The other factor that links all these bodies was the mode of their discovery. The vast majority of bog bodies found between the 19th and early 21st centuries were discovered accidentally by peat harvesters. The early finds did not benefit from the sophisticated forensic and preservative techniques available today – but paradoxically, the peat-cutters who used pre-industrial techniques, such as hand-held spades, did less damage to the human remains upon which they stumbled during their work than those operating great digging machines.

Given that Iron Age bog victims were violently killed, the constant question hovering over them is the reason for their deaths. Indeed, it is necessary to treat the discovery of any bog body in terms of a crime scene investigation, and that approach forms the kernel of Bog Bodies Uncovered. In a modern murder, all possible information is gleaned from the body itself, to establish identity and cause of death, the nature of the weapon used, and the personal history of the victim, together with the identity of the killer. The same is true of ancient bodies. What makes the bog people special is that the wet and mossy environment of their last resting place allowed not only the skeleton but the soft tissue – including skin, innards and the brain – to remain virtually intact. Hair, finger and toenails survive, and it is even possible to take the victim’s fingerprints.

The active preservative agent in the bog is sphagnum, a form of moss that grows in these swampy environments. Alas, though, the bog acids make it virtually impossible – at present anyway – to extract DNA evidence from the bodies.
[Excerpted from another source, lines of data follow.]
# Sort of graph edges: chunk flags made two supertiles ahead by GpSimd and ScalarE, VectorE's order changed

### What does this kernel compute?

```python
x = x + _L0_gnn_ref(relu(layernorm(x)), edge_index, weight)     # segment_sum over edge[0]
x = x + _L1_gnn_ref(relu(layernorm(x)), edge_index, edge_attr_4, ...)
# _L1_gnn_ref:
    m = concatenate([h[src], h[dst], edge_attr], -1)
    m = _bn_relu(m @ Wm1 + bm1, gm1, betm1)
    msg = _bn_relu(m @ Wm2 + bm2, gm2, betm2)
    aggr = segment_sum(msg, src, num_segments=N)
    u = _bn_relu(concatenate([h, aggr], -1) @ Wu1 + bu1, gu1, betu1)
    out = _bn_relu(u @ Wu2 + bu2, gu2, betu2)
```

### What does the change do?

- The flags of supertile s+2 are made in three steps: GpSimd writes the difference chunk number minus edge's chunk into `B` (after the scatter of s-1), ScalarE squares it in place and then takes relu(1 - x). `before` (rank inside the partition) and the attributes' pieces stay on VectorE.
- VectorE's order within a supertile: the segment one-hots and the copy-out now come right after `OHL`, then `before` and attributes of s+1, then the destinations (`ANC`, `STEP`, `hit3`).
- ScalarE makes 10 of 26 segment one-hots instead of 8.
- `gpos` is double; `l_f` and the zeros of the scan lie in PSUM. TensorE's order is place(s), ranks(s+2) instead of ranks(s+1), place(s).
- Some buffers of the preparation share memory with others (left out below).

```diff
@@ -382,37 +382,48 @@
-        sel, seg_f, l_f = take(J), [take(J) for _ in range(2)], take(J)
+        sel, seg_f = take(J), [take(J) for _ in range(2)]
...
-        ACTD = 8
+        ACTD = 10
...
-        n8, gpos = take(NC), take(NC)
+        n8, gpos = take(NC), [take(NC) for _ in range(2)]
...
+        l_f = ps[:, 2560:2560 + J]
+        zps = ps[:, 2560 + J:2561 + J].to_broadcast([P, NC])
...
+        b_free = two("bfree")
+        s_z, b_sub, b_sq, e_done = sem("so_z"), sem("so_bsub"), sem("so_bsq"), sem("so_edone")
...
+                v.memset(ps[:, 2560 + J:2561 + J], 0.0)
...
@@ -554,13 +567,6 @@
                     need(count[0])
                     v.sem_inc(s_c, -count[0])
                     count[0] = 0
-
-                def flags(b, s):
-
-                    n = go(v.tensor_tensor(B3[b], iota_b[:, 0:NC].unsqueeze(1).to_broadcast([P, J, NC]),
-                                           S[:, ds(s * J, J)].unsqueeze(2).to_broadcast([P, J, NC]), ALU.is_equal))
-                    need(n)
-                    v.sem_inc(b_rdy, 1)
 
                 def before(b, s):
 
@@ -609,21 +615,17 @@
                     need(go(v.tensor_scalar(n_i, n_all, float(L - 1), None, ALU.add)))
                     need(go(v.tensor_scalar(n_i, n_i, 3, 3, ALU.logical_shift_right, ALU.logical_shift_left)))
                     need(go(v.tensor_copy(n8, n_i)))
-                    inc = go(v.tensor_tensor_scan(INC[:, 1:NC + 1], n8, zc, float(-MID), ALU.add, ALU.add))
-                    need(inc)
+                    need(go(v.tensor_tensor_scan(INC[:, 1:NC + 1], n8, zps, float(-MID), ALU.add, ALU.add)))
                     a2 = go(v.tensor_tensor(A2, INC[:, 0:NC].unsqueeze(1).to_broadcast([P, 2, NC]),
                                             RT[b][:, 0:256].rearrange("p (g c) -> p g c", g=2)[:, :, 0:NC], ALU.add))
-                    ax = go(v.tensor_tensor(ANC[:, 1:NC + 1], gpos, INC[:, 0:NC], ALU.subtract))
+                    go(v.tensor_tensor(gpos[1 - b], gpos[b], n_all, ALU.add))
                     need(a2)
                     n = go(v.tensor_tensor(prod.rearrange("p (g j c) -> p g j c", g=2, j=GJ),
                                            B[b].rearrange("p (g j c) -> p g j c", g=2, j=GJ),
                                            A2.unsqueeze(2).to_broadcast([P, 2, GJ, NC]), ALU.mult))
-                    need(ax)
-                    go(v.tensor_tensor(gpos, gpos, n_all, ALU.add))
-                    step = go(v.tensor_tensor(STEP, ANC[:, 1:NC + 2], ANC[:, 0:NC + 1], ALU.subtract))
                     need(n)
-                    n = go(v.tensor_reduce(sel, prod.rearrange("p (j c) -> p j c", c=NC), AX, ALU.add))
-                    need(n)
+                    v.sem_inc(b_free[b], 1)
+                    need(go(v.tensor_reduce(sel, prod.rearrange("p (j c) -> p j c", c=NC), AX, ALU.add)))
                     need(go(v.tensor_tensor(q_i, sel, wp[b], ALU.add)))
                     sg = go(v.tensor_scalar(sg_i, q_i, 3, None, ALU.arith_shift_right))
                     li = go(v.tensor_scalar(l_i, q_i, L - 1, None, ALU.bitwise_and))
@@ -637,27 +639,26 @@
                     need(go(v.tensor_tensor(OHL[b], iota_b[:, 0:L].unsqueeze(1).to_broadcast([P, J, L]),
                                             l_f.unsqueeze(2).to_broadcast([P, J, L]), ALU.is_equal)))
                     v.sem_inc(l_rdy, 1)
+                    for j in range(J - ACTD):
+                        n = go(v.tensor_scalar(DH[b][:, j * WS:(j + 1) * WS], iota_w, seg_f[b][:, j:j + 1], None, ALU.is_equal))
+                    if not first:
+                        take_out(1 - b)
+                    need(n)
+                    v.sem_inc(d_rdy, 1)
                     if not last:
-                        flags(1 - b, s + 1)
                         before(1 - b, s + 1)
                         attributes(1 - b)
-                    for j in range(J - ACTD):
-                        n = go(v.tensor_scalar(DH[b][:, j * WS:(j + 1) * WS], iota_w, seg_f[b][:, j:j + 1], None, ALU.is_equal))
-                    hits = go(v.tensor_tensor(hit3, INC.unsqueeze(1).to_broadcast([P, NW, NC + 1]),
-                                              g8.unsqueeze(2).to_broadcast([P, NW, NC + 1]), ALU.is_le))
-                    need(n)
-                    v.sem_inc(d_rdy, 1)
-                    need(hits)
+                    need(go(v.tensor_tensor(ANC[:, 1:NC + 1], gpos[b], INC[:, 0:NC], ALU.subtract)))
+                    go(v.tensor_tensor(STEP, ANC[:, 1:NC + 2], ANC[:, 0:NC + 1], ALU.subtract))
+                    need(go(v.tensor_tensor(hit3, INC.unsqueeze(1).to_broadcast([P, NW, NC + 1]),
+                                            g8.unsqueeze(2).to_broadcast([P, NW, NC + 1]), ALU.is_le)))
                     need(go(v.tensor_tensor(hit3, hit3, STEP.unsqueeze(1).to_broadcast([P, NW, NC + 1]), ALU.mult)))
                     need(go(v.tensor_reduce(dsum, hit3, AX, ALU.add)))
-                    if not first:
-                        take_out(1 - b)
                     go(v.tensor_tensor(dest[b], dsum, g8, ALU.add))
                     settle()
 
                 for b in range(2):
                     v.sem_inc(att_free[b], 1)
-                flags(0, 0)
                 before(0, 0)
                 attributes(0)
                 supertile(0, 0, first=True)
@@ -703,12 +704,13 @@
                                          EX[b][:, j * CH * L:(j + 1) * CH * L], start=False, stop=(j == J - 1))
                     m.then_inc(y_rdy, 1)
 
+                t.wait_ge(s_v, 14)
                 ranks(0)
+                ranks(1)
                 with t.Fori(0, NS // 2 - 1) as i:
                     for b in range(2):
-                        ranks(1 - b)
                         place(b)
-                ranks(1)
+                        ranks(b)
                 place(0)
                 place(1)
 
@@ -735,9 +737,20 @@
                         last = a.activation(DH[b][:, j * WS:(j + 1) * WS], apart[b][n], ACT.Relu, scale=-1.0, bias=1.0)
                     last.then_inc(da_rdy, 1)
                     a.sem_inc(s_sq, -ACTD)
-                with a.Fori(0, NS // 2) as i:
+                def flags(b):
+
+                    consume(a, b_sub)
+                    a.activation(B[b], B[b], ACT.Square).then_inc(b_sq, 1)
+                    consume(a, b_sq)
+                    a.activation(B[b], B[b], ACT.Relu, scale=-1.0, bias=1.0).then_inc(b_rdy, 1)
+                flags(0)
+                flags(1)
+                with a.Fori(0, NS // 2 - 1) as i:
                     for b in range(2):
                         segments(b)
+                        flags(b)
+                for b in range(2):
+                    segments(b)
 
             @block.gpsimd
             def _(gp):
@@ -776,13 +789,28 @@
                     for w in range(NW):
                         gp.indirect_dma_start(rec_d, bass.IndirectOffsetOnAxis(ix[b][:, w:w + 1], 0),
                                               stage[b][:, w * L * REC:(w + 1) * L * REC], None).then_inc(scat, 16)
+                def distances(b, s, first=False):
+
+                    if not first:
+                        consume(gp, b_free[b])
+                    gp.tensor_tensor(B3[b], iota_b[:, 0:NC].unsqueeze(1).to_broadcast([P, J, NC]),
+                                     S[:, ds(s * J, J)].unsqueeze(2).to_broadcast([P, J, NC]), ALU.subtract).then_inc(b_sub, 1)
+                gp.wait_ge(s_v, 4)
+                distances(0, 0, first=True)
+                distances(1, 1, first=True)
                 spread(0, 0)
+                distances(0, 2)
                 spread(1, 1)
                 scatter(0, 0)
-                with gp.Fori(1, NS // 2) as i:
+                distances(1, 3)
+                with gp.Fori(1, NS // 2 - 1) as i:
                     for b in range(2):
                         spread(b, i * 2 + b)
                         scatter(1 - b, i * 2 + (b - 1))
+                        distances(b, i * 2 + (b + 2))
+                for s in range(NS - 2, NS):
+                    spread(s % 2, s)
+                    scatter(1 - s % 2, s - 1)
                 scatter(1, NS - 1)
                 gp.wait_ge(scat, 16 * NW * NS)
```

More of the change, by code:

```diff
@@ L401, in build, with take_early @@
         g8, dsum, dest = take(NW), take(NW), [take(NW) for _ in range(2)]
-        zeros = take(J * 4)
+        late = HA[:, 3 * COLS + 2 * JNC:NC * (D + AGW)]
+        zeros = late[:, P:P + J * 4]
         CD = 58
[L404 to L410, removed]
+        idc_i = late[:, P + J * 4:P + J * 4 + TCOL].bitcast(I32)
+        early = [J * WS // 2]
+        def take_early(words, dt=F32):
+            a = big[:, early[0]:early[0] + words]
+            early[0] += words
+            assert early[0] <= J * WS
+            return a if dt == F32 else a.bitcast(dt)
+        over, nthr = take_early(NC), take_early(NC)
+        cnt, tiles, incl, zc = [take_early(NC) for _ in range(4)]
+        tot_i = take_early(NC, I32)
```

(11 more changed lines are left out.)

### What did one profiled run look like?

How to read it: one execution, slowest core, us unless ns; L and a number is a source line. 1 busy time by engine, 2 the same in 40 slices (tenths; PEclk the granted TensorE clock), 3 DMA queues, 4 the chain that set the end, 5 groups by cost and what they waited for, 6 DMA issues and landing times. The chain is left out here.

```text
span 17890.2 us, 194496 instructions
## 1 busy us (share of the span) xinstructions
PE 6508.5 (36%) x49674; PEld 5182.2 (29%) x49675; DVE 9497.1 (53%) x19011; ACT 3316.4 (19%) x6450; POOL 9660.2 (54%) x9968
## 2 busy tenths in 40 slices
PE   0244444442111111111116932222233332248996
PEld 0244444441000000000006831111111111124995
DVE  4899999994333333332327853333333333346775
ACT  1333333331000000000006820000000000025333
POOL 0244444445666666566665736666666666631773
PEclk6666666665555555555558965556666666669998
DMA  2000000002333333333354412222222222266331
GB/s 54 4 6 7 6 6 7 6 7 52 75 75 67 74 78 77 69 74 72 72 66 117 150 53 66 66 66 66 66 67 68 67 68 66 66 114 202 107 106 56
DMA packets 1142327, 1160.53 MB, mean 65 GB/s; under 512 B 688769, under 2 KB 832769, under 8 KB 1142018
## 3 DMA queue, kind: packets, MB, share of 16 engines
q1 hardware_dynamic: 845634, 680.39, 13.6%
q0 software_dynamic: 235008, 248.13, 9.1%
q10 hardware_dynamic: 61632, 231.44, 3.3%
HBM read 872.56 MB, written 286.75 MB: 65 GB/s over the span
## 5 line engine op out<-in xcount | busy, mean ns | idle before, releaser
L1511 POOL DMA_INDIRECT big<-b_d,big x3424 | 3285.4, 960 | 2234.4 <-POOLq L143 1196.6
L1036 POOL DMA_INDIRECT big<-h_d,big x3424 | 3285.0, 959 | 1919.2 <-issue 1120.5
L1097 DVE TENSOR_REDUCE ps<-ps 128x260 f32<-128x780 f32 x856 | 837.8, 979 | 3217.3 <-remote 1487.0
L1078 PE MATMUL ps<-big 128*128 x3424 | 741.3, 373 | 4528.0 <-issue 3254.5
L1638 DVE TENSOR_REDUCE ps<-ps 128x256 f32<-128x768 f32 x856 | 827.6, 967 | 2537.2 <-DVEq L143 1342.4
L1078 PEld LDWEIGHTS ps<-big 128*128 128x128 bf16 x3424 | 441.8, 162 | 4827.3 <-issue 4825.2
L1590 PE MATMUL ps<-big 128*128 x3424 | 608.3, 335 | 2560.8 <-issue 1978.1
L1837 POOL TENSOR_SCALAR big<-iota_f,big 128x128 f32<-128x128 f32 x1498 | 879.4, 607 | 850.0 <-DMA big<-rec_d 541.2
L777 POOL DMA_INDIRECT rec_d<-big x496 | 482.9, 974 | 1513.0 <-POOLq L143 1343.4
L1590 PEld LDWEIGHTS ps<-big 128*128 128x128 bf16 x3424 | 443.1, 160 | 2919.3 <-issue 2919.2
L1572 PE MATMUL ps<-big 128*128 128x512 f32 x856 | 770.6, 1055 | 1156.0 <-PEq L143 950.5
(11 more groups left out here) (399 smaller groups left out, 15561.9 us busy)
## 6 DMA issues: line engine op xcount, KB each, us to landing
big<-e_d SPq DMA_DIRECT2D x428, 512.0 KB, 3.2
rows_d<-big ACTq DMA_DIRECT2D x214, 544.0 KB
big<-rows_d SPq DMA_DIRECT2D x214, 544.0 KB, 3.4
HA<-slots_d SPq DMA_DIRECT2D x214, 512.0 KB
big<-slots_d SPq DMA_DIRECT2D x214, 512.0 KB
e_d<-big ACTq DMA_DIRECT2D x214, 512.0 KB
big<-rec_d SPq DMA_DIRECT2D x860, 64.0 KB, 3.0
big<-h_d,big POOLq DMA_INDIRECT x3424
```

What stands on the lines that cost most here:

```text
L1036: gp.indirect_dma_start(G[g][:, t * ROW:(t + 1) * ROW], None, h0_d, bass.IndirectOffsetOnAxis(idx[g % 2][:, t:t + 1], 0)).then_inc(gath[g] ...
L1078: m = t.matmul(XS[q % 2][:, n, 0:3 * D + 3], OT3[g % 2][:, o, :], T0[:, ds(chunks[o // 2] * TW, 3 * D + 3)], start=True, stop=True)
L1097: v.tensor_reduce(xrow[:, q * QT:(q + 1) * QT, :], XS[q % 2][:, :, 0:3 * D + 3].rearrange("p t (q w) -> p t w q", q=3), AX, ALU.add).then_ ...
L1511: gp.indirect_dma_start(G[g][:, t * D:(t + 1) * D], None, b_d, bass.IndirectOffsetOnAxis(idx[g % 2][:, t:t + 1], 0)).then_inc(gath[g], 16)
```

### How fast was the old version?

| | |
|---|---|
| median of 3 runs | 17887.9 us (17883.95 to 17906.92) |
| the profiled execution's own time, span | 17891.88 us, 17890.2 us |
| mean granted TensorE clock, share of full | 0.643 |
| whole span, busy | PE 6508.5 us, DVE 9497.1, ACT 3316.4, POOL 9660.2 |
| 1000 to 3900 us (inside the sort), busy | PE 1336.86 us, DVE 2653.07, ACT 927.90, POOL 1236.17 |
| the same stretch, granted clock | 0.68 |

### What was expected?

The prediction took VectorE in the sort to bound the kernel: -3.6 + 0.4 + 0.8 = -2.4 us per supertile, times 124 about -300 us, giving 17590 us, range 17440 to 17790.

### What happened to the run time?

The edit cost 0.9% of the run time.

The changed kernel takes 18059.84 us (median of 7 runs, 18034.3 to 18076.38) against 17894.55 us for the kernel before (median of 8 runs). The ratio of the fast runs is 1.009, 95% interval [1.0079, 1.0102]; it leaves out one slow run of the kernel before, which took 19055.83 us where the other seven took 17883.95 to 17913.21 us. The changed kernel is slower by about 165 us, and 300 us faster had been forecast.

Other stories of bog people are equally spectacular. Two adolescents from north German bogs had strong resemblances to the Yde find. One was found Windeby in Schleswig-Holstein: up until recently thought to be female, recent forensic examination has revealed it as the body of a boy, of similar age to the Yde girl. His bones showed that he had suffered from malnutrition and stunted growth; he probably drowned, but the presence of a woollen girdle around the lower part of his face suggests it may have been used to strangle him.

Another boy, from a bog in Kayhausen in Lower Saxony, was killed by being stabbed several times in the throat – but his body had also been hog-tied in a horrific manner, so that if he struggled, the bonds around his hands would tighten the noose around his neck. Study of the child’s pathology indicated that he had suffered a deformed hip that would have caused him severe mobility problems.

The most important find from England is the so-called ‘Lindow man’. The first portion of his remains were discovered in August 1984 during peat harvesting at Lindow Moss in Cheshire. He was a young man, around 20–25 years old, when he was stripped naked (except for an armlet made of fox-fur), bludgeoned about the head and garrotted with a sinew cord. His throat was also cut.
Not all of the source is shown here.